Your misunderstanding was believing HR is there to solve human interaction problems in the company. HR is there first and foremost to protect the company. In the case of legal, that’s even more the case.

But good on your for speaking up and trying to make the situation better. But I also believe your intern was smart to ask not to name the interlocutor. That would have only made enemies, and probably made things harder on him.

Thanks, but avoiding future lawsuits for racial bias is part of protecting the company. As is making it safe for all sorts of people to work there, as that aids recruitment, retention, and results. So this wasn't about protecting the company.

My take is that HR's first goal is to protect HR, and their second to protect the powerful people in the company. Protecting the actual company is low down on the list.

The phrase "outsource getting into conflict" caught my eye. To me, that is an interesting take/observation. I've been trying to sort out when a disagreement or argument becomes harassment and the closest I can come to is when there is a power imbalance between the parties. I'm inclined to agree that taking your grievance to the mob doesn't solve the real issue.
I think it depends on what you mean a lot by "think". Did they wake up thinking, "Hey, let's go for some misogyny today"? Probably not. But on the other hand, it's not like their behavior is random, patternless. People often do things without really understanding what it means. Indeed, given how hard actually understanding a global society and its history is, I'd say we almost never totally understand anything we do. It's a big world, and people are universes unto themselves.

One book you might read here is, Bancroft's "Why Does He Do That? Inside the Minds of Angry and Controlling Men". It's written by a therapist who mainly dealt with men in court-mandated therapy programs related to domestic abuse. Few of the men ever saw themselves as bad actors. There was always a reason they were justified in their abuse. He goes into great detail examining how abuse worked well for them.

I also think you misunderstand the systemic nature of things like misogyny and racism. You are effectively saying it's the job of women to fix sexists. Putting the burden there acts to support sexism.

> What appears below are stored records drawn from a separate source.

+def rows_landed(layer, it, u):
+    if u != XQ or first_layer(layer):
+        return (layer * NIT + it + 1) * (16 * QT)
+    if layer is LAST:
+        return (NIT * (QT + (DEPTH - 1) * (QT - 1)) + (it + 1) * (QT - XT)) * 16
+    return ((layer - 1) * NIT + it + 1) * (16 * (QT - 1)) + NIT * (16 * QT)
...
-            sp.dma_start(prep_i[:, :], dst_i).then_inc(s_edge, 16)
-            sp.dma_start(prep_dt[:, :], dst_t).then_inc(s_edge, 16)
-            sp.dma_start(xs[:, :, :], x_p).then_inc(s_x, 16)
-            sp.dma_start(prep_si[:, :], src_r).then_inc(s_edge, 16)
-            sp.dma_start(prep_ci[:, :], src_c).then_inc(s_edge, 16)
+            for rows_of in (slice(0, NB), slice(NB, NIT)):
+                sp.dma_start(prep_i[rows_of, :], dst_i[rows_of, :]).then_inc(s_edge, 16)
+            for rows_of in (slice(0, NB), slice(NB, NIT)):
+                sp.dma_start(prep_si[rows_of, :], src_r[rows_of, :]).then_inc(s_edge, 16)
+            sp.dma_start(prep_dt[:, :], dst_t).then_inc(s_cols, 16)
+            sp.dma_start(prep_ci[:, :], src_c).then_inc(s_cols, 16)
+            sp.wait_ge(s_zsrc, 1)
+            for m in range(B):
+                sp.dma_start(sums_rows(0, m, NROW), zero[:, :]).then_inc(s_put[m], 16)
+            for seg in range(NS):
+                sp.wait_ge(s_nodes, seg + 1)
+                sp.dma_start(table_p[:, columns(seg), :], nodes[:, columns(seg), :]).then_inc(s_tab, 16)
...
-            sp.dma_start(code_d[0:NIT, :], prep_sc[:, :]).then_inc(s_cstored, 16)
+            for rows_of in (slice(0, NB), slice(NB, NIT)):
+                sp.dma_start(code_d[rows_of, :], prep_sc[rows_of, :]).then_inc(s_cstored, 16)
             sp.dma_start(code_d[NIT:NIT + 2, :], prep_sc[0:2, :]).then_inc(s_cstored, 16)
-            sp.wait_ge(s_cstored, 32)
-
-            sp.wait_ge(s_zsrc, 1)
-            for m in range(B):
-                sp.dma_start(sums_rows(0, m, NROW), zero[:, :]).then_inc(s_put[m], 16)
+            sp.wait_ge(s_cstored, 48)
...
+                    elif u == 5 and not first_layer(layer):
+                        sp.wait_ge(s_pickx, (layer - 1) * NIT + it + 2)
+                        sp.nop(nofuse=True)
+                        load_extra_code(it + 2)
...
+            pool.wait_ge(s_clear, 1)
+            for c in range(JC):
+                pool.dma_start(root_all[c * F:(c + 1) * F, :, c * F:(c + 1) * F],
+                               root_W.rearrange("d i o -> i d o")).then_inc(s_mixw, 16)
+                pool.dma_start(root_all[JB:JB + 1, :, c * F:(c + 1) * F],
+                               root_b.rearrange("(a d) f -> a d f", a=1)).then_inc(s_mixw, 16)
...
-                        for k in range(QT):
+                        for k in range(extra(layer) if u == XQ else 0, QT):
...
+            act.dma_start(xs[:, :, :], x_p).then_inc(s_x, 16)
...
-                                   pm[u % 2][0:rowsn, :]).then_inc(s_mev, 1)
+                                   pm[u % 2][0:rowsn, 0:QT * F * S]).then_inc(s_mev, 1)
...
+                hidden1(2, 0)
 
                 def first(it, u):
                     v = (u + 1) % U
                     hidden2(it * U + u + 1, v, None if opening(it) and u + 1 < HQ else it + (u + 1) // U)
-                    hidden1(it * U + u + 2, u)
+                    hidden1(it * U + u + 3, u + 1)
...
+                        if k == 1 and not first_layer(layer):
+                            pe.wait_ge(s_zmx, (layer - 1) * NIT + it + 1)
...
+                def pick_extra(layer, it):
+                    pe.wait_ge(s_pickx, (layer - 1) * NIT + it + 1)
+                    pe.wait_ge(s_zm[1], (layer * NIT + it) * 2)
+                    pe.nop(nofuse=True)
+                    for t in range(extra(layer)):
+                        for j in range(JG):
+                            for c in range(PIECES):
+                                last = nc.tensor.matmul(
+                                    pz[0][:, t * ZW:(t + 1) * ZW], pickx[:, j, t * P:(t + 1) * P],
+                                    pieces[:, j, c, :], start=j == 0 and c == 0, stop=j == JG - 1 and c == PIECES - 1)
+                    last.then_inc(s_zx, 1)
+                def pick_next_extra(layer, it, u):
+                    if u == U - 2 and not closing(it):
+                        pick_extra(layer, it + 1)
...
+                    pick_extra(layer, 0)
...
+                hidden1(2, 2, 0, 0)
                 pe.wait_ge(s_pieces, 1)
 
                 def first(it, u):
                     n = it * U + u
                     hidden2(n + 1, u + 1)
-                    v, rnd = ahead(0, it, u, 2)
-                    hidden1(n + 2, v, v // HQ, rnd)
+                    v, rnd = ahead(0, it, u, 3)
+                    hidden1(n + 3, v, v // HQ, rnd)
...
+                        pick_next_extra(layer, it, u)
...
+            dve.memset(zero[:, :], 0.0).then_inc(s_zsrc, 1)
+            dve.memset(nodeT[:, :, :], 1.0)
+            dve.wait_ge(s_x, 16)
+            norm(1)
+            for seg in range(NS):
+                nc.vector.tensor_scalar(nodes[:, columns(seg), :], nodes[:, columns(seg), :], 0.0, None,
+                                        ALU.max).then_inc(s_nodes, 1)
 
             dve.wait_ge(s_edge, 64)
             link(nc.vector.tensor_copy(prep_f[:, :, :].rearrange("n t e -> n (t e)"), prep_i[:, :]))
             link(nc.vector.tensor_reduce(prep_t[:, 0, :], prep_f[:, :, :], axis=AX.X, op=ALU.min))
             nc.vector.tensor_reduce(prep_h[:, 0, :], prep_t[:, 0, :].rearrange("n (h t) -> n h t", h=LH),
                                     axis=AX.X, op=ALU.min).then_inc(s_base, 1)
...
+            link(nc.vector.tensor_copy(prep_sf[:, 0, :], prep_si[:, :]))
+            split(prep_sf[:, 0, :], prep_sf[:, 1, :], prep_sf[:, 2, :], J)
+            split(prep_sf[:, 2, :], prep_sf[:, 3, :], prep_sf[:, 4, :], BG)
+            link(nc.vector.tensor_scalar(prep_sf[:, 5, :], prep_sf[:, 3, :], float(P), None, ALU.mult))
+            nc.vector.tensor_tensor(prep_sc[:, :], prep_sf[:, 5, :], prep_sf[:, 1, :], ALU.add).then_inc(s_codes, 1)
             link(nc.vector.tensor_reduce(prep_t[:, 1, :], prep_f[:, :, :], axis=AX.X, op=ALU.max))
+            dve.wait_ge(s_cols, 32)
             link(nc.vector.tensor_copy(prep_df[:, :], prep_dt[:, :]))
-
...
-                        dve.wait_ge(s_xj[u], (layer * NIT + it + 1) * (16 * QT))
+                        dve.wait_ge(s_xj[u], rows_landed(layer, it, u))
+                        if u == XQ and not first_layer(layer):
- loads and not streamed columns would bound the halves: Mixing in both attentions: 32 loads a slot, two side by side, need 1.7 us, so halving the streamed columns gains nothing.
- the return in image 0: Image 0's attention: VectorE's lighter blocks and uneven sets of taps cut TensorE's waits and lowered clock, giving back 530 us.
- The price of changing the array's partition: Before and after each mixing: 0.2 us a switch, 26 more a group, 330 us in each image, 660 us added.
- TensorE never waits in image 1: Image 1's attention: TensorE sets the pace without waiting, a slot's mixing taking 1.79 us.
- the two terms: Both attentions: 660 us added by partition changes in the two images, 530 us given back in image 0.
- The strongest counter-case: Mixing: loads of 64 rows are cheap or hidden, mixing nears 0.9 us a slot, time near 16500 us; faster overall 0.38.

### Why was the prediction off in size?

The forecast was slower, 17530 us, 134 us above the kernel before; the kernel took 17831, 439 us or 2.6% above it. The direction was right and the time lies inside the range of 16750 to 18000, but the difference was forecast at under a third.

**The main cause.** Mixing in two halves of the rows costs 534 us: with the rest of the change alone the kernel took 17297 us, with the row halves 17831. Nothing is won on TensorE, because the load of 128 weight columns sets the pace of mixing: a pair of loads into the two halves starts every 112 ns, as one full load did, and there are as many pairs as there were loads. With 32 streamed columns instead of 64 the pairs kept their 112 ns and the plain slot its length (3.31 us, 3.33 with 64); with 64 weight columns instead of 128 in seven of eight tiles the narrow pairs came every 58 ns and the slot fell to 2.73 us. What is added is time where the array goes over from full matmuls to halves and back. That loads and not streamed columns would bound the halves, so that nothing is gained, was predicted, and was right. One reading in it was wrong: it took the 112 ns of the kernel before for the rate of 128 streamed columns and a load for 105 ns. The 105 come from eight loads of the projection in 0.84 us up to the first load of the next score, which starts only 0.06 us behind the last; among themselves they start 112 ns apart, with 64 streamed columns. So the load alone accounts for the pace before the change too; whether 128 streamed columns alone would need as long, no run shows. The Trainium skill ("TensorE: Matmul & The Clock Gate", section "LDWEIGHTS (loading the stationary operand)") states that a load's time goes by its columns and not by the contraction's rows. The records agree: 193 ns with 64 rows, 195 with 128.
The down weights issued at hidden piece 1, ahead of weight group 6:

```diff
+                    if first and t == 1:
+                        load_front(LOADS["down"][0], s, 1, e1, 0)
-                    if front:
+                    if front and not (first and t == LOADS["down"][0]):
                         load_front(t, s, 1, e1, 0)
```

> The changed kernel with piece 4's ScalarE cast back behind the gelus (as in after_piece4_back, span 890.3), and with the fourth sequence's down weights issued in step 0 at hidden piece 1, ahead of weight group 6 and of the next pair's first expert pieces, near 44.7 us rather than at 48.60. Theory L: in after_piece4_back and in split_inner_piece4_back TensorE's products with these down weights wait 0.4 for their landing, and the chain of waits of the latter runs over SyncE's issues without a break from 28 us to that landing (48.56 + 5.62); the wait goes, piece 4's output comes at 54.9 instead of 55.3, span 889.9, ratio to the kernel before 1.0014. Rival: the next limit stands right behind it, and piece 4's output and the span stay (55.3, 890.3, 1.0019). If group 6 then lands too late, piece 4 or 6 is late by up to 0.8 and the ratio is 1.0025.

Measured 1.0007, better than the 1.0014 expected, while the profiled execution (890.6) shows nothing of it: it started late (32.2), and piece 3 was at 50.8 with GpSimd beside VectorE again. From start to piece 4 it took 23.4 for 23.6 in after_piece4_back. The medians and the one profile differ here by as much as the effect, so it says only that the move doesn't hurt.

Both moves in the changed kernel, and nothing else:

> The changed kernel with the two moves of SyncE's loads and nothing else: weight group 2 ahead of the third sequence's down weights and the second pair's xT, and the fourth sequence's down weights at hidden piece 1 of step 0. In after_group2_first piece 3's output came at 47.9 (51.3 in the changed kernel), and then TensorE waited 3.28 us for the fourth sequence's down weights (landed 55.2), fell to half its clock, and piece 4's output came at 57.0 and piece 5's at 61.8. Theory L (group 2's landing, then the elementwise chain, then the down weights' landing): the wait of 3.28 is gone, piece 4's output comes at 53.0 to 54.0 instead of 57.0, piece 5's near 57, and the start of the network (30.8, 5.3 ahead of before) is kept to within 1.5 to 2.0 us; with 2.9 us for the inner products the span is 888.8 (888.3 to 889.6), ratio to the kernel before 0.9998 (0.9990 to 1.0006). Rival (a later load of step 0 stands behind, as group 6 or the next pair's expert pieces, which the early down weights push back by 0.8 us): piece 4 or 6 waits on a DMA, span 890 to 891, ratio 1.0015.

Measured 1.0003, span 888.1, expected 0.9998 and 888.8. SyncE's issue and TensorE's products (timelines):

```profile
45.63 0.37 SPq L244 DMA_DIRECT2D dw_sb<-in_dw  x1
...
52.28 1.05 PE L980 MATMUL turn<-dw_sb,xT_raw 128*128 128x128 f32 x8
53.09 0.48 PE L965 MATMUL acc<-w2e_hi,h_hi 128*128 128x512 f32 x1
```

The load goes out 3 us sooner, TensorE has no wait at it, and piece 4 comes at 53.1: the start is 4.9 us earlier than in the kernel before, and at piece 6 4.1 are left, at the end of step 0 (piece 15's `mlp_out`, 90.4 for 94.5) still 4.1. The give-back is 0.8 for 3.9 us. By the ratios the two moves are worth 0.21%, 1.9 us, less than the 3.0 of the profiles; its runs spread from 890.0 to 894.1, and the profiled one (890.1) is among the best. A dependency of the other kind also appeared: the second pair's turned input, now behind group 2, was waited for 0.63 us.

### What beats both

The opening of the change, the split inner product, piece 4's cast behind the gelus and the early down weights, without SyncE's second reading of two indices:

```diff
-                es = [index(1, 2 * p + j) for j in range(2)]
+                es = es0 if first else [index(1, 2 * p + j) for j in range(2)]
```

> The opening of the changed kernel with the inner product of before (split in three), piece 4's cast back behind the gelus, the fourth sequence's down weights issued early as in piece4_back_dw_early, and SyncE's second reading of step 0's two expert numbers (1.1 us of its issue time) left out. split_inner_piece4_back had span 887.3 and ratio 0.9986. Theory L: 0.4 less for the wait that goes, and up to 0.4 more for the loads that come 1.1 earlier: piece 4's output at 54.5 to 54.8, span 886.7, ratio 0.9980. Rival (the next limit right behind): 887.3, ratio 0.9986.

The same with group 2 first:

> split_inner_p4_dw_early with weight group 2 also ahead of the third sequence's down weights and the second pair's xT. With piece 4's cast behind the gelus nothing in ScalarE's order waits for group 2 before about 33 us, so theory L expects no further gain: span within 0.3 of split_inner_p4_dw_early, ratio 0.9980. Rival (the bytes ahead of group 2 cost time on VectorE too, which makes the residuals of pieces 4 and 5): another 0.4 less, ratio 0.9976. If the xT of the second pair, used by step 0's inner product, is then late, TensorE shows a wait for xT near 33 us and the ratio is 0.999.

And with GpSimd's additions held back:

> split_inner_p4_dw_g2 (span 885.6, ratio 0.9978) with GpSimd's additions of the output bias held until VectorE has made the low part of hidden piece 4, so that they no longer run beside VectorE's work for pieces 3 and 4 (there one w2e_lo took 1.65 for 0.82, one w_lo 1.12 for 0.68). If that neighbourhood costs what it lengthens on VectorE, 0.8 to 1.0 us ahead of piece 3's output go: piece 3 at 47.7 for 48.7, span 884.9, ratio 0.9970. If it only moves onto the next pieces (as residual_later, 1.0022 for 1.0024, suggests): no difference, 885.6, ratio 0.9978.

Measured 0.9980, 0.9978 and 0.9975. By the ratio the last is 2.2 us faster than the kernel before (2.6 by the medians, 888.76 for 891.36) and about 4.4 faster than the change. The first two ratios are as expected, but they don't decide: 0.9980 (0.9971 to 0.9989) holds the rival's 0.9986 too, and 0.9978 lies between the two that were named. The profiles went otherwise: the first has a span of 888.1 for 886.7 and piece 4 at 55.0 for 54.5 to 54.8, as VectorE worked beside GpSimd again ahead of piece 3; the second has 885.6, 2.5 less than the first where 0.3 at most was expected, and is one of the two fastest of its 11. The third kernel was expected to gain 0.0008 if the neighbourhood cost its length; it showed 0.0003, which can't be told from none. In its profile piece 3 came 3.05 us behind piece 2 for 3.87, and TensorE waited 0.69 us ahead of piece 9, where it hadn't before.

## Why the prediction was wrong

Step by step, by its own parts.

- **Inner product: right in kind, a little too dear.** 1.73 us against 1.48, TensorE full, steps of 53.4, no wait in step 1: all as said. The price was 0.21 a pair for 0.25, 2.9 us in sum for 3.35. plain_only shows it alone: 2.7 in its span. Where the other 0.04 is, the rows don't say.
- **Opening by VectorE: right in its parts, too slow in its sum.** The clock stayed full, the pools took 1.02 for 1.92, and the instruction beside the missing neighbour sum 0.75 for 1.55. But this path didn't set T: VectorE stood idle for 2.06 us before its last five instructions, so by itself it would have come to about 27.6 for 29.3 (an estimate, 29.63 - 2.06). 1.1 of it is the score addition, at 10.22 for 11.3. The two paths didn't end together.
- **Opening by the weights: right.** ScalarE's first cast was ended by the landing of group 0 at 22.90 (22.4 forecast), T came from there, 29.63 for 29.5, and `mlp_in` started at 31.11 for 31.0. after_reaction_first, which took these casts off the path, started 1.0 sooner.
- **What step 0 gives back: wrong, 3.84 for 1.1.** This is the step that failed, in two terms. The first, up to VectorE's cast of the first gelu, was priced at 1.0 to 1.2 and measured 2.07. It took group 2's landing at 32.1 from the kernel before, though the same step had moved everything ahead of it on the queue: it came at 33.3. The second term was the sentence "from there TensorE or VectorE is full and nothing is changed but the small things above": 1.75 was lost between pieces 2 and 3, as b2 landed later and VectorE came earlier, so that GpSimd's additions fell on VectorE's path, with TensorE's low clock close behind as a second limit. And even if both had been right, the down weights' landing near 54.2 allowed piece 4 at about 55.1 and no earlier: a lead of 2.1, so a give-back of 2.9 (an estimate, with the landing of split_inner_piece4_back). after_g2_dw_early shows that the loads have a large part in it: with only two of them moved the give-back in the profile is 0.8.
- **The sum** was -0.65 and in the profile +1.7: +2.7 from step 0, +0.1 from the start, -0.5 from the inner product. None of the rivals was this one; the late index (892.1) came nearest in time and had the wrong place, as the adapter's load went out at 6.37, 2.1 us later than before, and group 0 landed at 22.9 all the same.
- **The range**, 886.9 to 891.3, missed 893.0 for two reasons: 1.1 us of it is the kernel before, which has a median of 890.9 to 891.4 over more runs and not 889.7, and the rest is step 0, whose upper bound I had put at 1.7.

That's true anywhere, but it's especially true when we're talking about academia. Look at that UMich CS professor: he had many opportunities to understand his behavior was wrong. He surely heard it from women. He certainly heard it in trainings; "don't grope the students" is something every professor knows by now. Ignorance is not the problem, and suggesting that women with little power should educate men who can ruin their careers only helps abusive men.

Ignorance can be the problem in specific cases, of course. But even there, individuals are responsible for their own behavior. If men would like to not be sexist, they should study the topic. For the HN crowd, I might suggest Manne's "Down Girl: The Logic of Misogyny" and the follow-on book "Entitled". Both are sharp, readable, and very analytical looks at the topic.